It makes sense that the Lakeshore General Hospital wanted to set the record straight last week when they announced they were recalling 684 colonoscopies done at the hospital in the last three years. After all, it is their responsibility to inform the population, and getting in front of the story is a great way to keep a lid on criticism for not acting sooner, but in this case, public trust has been betrayed in a most egregious way – and somebody ought to have to answer for that. The incomplete colonoscopies were discovered in April during a quality-control review, when it was found that the doctor who performed the procedures did not properly document certain parts of the colonoscopy, including taking pictures of 'landmarks' at the end of the colon, which is normally a part of the procedure.

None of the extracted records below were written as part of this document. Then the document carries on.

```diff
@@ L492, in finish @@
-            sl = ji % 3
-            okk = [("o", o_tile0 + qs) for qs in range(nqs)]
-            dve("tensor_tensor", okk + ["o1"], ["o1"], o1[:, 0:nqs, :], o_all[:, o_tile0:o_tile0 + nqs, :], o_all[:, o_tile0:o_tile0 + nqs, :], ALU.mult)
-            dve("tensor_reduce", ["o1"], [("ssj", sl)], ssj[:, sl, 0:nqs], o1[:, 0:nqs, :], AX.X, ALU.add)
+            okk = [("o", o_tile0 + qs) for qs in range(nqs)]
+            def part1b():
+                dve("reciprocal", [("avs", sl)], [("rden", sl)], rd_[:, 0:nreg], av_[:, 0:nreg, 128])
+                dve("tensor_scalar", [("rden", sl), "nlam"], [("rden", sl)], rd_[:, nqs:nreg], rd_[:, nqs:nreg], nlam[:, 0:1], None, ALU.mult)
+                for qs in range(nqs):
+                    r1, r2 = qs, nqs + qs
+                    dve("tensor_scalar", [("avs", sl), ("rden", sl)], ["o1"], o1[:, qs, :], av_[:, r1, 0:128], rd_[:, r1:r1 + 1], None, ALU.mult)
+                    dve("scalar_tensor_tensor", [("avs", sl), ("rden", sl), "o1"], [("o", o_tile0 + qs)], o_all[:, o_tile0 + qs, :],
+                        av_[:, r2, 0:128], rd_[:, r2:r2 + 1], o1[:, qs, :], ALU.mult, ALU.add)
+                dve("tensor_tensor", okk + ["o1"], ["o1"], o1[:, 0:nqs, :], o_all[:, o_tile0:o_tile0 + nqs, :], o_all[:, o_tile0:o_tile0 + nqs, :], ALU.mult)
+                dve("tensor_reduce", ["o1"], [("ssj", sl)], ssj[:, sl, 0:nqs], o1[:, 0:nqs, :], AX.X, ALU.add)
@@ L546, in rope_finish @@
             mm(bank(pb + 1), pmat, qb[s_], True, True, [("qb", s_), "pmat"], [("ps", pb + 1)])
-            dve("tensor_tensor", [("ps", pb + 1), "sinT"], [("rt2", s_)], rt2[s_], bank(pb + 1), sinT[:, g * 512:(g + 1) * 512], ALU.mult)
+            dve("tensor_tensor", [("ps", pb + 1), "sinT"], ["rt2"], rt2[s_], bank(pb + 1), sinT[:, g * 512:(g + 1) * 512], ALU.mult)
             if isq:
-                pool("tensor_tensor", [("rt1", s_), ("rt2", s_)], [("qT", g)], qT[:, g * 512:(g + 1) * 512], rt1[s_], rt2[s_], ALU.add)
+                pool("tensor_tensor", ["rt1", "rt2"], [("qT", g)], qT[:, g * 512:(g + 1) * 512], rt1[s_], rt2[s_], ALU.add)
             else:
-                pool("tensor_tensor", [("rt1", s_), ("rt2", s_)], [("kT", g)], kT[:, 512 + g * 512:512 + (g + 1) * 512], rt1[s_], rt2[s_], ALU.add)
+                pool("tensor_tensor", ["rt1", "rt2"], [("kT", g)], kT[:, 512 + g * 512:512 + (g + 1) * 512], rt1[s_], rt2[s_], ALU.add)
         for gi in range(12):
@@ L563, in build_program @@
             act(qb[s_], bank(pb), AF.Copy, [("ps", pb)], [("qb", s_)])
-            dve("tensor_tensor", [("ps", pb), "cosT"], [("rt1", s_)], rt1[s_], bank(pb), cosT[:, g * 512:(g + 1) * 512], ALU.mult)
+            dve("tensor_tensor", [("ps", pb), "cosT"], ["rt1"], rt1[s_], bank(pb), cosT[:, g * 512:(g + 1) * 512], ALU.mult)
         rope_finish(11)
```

In addition, the doctor who performed the colonoscopies was not a gastroenterologist, but rather, a general surgeon. The president of the hospital's council of physicians said the reason for the delay in announcing the recall was so the hospital could perform an in-depth review of every case in the last few years in order to determine whose procedures were incorrectly done.
The news prompted speculation about how many of the affected patients – who were all contacted by registered mail to inform them of the recall – were given false negatives for cancer, and further, how many actually will have cancer. A gastroenterology expert at the hospital said the medical literature suggests a two-to-six-per-cent false-negative rate, meaning 13 to 41 of the 684 affected patients could have cancer, even though it sometimes takes five to 10 years for colorectal lesions to grow to the point where they can be of significant impact on a client's health, but some cases can see symptoms earlier than that.
No matter which way you slice it, West Islanders have to be more than a little concerned about the way the tests were handled. Full credit to the hospital for not burying the information, but it's another black eye on the hospital, which has endured some serious issues in recent years.
In fact, this is just another piece of news that will keep West Islanders from showing up when they are ill, seriously or otherwise. The hospital's emergency ward is perpetually overcrowded, thereby making any trip to the ER a long and uncomfortable one, and despite the opening of the hospital's ambulatory-care clinic in 2003, waits are still long unless your condition is life-threatening. The future of a hospital in the Soulanges area is still up in the air, so for now, the Lakeshore Generel Hospital is going to have to remain the hospital of choice for 300,000 West Island and off-island residents who don't want to travel to Valleyfield for medical care, and who represent one of the fastest-aging populations in Canada. It doesn't appear that the cavalry is coming for the LGH anytime soon.